Prostate Cancer Staging
When prostate cancer spreads, it’s often found in nearby lymph nodes. If cancer has reached these nodes, it also may have spread to other lymph nodes, the bones, or other organs.
When cancer spreads from its original place to another part of the body, the new tumor has the same kind of abnormal cells and the same name as the primary tumor. For example, if prostate cancer spreads to bones, the cancer cells in the bones are actually prostate cancer cells.
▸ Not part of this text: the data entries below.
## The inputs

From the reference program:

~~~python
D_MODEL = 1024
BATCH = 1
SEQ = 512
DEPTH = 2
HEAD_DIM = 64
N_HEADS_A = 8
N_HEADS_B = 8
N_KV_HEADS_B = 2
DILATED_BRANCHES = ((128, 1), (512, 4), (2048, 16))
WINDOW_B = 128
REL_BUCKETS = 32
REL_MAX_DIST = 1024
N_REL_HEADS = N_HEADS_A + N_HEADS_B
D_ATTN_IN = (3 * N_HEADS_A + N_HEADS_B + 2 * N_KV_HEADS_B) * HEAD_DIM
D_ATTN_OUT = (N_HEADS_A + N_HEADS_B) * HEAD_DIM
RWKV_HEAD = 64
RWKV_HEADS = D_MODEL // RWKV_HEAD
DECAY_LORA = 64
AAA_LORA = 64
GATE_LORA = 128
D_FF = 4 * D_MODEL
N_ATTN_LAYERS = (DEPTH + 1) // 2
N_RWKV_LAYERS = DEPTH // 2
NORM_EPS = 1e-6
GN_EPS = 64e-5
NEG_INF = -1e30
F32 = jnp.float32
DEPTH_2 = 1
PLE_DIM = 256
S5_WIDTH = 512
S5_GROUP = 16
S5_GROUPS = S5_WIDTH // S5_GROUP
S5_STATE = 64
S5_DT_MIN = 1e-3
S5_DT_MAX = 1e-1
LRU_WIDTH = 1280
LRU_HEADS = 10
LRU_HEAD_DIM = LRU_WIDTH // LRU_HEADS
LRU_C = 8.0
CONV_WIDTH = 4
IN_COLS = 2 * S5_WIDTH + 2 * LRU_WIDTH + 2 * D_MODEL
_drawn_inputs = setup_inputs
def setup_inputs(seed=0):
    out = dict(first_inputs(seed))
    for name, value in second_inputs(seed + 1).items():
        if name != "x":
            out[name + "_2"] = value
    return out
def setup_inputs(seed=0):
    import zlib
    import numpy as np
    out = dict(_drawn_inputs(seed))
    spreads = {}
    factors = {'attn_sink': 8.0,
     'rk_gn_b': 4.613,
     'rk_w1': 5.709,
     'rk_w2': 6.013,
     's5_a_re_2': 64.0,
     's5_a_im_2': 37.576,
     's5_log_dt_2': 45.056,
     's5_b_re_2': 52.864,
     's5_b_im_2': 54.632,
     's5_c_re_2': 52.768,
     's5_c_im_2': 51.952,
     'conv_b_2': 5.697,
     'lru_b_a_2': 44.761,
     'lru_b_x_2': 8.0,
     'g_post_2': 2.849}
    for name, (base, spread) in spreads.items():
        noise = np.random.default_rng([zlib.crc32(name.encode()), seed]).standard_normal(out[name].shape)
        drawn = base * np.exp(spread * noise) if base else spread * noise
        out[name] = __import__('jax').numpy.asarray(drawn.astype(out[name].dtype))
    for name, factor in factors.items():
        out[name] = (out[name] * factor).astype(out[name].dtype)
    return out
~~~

The disease is metastatic prostate cancer, not bone cancer. For that reason, it’s treated as prostate cancer, not bone cancer. Doctors call the new tumor “distant” or metastatic disease.
These are the stages of prostate cancer:
- Stage I: The cancer can’t be felt during a digital rectal exam, and it can’t be seen on a sonogram. It’s found by chance when surgery is done for another reason, usually for BPH. The cancer is only in the prostate. The grade is G1, or the Gleason score is no higher than 4.
- Stage II: The tumor is more advanced or a higher grade than Stage I, but the tumor doesn’t extend beyond the prostate. It may be felt during a digital rectal exam, or it may be seen on a sonogram.
- Stage III: The tumor extends beyond the prostate. The tumor may have invaded the seminal vesicles, but cancer cells haven’t spread to the lymph nodes.
- Stage IV: The tumor may have invaded the bladder, rectum, or nearby structures (beyond the seminal vesicles). It may have spread to the lymph nodes, bones, or to other parts of the body.